Your objective: Check each line of the data for "columns", then give the number of lines that have it, without any other words.
▬▬▬
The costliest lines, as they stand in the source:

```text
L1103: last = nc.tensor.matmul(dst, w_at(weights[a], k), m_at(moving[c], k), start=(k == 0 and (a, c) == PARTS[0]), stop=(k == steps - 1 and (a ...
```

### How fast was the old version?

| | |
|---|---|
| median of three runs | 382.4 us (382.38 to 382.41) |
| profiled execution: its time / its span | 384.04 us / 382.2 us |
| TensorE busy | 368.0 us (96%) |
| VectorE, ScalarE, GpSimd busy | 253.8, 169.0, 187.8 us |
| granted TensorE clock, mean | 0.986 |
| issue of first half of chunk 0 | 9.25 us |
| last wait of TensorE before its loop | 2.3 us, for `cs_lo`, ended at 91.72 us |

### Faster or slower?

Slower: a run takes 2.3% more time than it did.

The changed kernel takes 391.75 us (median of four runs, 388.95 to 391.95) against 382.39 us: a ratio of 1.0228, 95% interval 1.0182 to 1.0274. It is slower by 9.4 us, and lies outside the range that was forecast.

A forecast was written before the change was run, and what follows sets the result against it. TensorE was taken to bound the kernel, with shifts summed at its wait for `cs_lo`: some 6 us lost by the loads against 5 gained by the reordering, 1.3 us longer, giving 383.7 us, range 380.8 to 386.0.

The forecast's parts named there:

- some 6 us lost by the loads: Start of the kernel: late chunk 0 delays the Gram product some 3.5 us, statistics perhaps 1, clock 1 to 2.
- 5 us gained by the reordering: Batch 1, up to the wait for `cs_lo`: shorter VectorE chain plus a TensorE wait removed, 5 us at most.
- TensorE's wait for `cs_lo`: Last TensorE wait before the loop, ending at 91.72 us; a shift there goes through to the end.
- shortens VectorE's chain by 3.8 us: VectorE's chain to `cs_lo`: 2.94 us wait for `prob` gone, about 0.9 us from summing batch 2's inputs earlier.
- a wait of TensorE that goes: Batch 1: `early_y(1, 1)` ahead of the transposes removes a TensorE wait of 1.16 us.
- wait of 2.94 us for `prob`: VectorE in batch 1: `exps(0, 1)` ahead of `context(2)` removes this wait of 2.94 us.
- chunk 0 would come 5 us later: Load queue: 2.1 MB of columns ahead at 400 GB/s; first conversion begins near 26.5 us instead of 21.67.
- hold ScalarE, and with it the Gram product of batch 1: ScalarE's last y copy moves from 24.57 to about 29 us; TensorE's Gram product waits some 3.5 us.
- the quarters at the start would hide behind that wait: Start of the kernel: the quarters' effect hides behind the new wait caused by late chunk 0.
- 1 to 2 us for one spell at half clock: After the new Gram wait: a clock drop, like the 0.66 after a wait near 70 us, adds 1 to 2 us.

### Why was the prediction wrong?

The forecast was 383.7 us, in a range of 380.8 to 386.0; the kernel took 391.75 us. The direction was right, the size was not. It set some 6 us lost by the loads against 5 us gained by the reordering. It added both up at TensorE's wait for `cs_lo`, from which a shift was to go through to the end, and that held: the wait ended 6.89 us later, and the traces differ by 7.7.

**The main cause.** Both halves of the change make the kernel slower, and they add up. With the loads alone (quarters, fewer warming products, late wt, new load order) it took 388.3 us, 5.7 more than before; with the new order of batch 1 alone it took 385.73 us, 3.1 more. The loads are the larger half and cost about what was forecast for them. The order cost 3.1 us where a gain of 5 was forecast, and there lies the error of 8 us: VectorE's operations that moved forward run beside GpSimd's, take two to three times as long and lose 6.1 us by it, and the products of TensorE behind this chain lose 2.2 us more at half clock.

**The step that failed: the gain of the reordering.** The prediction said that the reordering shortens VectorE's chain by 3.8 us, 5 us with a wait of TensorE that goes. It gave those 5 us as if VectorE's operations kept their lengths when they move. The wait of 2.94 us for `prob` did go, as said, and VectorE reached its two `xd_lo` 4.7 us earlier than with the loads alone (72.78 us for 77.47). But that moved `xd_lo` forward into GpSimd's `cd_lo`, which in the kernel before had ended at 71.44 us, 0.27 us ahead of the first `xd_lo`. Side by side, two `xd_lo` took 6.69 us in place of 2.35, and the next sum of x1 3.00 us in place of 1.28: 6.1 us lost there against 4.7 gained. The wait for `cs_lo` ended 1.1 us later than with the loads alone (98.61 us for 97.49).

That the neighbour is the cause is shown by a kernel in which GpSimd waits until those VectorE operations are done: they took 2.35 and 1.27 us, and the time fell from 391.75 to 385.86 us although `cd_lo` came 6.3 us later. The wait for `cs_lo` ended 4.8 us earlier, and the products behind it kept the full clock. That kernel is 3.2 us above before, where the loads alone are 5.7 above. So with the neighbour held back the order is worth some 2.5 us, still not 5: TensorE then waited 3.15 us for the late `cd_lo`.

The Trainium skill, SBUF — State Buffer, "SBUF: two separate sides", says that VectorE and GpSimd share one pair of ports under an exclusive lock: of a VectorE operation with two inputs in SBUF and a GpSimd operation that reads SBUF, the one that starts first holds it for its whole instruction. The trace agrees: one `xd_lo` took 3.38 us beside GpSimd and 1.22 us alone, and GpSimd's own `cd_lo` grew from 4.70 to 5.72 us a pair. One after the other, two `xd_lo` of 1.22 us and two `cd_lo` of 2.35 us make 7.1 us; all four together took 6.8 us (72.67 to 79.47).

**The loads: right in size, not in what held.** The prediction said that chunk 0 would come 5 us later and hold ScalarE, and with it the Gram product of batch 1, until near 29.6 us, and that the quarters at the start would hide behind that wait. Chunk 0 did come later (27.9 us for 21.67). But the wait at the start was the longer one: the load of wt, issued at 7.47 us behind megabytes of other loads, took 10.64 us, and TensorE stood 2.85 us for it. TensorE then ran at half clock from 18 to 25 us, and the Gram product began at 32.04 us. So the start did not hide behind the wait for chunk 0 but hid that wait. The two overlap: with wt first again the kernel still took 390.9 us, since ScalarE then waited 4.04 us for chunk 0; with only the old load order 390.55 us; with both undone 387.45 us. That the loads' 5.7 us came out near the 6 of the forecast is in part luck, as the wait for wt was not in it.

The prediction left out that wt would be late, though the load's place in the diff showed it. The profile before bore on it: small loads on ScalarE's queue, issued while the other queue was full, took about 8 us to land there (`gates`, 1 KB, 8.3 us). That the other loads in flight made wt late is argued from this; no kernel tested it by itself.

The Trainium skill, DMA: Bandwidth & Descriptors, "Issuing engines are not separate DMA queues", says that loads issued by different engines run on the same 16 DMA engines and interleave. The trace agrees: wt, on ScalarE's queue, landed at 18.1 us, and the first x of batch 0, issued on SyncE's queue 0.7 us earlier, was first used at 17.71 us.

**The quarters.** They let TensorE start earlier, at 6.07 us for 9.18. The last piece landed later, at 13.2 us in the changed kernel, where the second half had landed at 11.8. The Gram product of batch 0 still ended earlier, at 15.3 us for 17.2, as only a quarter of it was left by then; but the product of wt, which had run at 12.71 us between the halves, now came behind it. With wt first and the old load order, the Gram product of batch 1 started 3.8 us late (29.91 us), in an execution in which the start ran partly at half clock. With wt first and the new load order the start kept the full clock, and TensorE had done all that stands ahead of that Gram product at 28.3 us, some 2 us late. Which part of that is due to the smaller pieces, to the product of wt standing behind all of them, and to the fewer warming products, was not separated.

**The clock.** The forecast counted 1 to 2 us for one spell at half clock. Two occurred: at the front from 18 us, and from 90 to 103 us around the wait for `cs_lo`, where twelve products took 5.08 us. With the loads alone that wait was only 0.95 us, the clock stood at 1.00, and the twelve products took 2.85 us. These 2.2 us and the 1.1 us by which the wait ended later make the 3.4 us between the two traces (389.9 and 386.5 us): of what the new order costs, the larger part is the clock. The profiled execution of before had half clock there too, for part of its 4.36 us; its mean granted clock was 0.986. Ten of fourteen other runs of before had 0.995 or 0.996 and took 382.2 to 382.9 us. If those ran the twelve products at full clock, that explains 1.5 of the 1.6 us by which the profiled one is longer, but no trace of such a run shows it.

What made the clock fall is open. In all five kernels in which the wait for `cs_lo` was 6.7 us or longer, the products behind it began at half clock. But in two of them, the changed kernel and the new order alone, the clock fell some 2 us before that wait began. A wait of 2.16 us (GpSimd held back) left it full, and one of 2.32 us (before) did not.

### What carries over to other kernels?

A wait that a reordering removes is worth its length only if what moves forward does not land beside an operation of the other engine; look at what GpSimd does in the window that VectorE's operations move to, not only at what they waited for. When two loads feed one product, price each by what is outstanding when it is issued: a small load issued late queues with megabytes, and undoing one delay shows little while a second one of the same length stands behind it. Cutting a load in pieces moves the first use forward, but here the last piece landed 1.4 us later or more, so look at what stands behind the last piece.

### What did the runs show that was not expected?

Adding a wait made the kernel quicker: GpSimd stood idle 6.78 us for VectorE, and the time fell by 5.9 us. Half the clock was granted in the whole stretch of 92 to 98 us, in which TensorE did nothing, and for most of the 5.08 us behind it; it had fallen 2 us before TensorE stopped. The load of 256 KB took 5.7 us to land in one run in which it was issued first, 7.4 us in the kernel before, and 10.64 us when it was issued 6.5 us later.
▬▬▬
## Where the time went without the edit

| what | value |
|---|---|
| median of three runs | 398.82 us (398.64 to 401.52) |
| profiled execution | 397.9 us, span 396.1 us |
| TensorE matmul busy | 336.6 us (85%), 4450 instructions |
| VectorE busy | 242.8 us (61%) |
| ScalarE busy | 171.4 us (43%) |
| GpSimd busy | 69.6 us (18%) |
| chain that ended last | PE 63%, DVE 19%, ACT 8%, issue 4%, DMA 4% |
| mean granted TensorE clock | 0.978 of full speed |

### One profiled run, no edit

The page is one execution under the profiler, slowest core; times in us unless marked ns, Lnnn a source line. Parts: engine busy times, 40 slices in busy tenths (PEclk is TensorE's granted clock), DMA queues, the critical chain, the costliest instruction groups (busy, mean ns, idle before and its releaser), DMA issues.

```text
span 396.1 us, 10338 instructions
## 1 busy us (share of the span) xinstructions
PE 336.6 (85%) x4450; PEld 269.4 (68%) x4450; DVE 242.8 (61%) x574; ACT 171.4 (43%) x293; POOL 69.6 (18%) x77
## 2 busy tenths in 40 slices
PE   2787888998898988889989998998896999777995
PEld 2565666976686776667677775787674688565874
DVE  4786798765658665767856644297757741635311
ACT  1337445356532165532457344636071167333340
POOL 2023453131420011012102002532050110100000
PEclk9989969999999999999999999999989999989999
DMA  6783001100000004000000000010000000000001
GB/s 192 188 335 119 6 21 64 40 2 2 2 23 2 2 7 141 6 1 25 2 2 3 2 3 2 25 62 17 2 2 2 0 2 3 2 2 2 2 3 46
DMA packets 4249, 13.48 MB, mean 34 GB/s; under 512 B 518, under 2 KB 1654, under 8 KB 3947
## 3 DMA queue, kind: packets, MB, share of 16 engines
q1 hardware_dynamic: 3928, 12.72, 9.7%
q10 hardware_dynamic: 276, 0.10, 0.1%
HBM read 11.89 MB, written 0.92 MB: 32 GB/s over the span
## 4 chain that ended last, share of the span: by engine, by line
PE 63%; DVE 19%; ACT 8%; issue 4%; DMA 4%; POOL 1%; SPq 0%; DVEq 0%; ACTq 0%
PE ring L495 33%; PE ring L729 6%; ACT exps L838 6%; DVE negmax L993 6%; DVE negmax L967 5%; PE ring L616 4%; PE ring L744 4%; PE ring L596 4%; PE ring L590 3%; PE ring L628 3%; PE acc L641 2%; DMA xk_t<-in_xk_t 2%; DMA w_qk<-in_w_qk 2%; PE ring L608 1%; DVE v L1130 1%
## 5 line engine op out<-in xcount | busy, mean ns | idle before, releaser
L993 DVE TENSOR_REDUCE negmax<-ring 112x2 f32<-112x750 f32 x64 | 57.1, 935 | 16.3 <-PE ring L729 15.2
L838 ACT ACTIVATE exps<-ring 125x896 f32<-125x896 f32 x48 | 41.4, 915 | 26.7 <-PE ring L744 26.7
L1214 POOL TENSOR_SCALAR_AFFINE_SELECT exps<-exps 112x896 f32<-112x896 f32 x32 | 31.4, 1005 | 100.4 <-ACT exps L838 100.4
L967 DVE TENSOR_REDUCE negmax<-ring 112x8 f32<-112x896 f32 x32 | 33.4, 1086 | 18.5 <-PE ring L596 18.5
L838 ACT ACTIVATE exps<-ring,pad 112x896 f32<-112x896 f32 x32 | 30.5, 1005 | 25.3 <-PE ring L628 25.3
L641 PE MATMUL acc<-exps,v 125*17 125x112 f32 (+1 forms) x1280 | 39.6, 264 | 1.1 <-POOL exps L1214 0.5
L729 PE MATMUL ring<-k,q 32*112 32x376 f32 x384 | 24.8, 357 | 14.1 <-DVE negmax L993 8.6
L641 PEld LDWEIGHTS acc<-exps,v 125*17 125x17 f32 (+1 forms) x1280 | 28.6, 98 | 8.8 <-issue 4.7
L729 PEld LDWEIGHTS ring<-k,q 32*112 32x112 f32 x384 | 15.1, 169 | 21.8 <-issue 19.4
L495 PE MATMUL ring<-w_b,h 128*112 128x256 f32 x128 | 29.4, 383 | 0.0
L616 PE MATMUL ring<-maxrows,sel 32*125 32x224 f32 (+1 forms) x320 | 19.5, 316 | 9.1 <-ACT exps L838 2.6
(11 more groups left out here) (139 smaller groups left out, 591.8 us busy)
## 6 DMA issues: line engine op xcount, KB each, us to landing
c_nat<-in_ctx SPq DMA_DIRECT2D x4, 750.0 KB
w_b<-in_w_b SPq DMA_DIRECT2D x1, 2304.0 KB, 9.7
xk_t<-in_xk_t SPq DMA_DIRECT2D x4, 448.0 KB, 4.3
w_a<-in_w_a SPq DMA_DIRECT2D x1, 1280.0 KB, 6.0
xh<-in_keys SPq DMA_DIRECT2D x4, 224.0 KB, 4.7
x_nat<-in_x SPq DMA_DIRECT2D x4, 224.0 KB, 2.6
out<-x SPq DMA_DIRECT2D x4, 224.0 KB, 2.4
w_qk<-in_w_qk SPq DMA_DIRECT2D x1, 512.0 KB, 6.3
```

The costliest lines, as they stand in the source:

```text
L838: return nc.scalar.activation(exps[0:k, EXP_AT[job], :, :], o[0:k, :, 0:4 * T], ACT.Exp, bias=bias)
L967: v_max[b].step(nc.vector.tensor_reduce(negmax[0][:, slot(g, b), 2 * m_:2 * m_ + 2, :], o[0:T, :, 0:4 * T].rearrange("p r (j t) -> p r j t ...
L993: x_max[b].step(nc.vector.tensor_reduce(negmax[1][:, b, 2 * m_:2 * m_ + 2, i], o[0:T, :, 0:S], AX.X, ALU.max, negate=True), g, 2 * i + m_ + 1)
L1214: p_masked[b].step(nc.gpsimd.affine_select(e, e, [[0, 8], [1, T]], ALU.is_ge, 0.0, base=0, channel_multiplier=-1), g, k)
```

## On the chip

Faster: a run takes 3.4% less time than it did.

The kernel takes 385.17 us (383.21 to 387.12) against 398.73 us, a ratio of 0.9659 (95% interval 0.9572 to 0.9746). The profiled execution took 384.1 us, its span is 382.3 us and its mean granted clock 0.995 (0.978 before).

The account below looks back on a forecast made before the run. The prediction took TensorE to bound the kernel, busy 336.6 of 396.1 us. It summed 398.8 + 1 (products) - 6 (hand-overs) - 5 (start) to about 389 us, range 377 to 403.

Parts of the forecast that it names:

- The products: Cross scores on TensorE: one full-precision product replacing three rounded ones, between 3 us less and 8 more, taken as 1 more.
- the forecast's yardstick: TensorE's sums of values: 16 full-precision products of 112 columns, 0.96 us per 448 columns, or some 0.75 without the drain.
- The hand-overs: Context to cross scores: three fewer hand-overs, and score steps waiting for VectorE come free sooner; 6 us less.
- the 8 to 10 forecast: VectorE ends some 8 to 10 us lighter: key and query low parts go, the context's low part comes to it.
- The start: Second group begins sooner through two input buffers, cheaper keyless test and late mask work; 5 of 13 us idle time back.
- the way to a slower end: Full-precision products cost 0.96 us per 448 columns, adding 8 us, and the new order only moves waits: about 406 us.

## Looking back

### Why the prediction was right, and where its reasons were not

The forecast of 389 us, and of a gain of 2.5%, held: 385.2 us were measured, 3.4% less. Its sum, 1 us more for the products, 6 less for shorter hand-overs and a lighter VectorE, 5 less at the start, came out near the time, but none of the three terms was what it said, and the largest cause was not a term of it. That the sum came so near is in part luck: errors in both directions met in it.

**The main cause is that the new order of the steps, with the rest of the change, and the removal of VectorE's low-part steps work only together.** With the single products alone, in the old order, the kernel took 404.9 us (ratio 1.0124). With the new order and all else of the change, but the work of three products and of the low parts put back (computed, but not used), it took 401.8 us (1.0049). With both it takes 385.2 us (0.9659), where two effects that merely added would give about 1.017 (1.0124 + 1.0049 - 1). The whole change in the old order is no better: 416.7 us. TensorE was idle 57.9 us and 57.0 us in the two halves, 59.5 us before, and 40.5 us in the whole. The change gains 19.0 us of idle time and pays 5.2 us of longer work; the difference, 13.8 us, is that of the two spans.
▬▬▬
Task result: 3